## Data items
★ ★ ★ ★ ★ ★ ★
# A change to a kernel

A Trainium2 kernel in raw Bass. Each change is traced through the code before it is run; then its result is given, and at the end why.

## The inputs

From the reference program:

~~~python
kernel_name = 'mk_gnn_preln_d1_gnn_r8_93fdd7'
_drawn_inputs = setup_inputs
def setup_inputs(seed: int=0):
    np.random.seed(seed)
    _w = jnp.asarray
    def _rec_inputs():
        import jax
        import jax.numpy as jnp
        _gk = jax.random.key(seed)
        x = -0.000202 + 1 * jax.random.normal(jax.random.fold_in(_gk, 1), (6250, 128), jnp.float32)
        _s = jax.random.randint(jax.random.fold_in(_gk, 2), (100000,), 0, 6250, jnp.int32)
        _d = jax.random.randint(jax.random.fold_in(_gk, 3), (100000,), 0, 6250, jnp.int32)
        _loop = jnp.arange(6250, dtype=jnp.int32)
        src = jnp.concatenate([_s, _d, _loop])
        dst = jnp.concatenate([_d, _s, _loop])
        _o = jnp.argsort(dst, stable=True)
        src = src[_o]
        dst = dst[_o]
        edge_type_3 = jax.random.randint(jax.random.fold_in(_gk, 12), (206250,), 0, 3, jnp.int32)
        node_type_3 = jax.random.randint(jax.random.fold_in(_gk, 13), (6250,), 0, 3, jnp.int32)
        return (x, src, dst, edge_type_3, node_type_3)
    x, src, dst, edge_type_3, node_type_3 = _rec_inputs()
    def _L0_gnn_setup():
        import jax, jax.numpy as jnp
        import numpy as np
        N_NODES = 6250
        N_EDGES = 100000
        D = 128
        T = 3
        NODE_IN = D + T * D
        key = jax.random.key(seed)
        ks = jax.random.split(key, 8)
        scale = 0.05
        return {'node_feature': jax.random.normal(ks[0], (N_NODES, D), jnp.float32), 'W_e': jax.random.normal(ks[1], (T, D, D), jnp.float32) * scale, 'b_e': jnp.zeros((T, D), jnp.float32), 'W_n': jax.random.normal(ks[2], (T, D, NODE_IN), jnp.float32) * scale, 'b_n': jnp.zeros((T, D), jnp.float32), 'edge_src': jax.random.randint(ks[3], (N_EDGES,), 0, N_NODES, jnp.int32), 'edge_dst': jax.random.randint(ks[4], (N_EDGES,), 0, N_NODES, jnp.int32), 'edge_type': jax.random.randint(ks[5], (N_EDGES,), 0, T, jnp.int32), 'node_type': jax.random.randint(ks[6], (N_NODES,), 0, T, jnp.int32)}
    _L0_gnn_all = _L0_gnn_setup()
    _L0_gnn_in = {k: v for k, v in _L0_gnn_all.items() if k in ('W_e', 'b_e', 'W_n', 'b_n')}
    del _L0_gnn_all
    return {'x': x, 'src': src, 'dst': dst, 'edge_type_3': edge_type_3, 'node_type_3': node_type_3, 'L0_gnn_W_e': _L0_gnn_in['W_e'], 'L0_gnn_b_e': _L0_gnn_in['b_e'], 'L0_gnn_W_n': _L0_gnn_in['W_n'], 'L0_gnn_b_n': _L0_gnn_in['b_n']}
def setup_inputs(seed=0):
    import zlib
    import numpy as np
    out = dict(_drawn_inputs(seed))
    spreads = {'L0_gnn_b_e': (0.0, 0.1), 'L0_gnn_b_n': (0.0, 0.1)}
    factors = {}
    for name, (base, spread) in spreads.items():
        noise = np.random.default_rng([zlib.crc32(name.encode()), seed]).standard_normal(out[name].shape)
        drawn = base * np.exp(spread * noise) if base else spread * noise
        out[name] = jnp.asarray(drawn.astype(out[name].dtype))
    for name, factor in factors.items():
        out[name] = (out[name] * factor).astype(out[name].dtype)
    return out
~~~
★ ★ ★ ★ ★ ★ ★
## REQUIRED WORK
Each line in the data that holds the string "base" needs to be copied.

## SOLUTION TO THIS PROBLEM
    for name, (base, spread) in spreads.items():
        drawn = base * np.exp(spread * noise) if base else spread * noise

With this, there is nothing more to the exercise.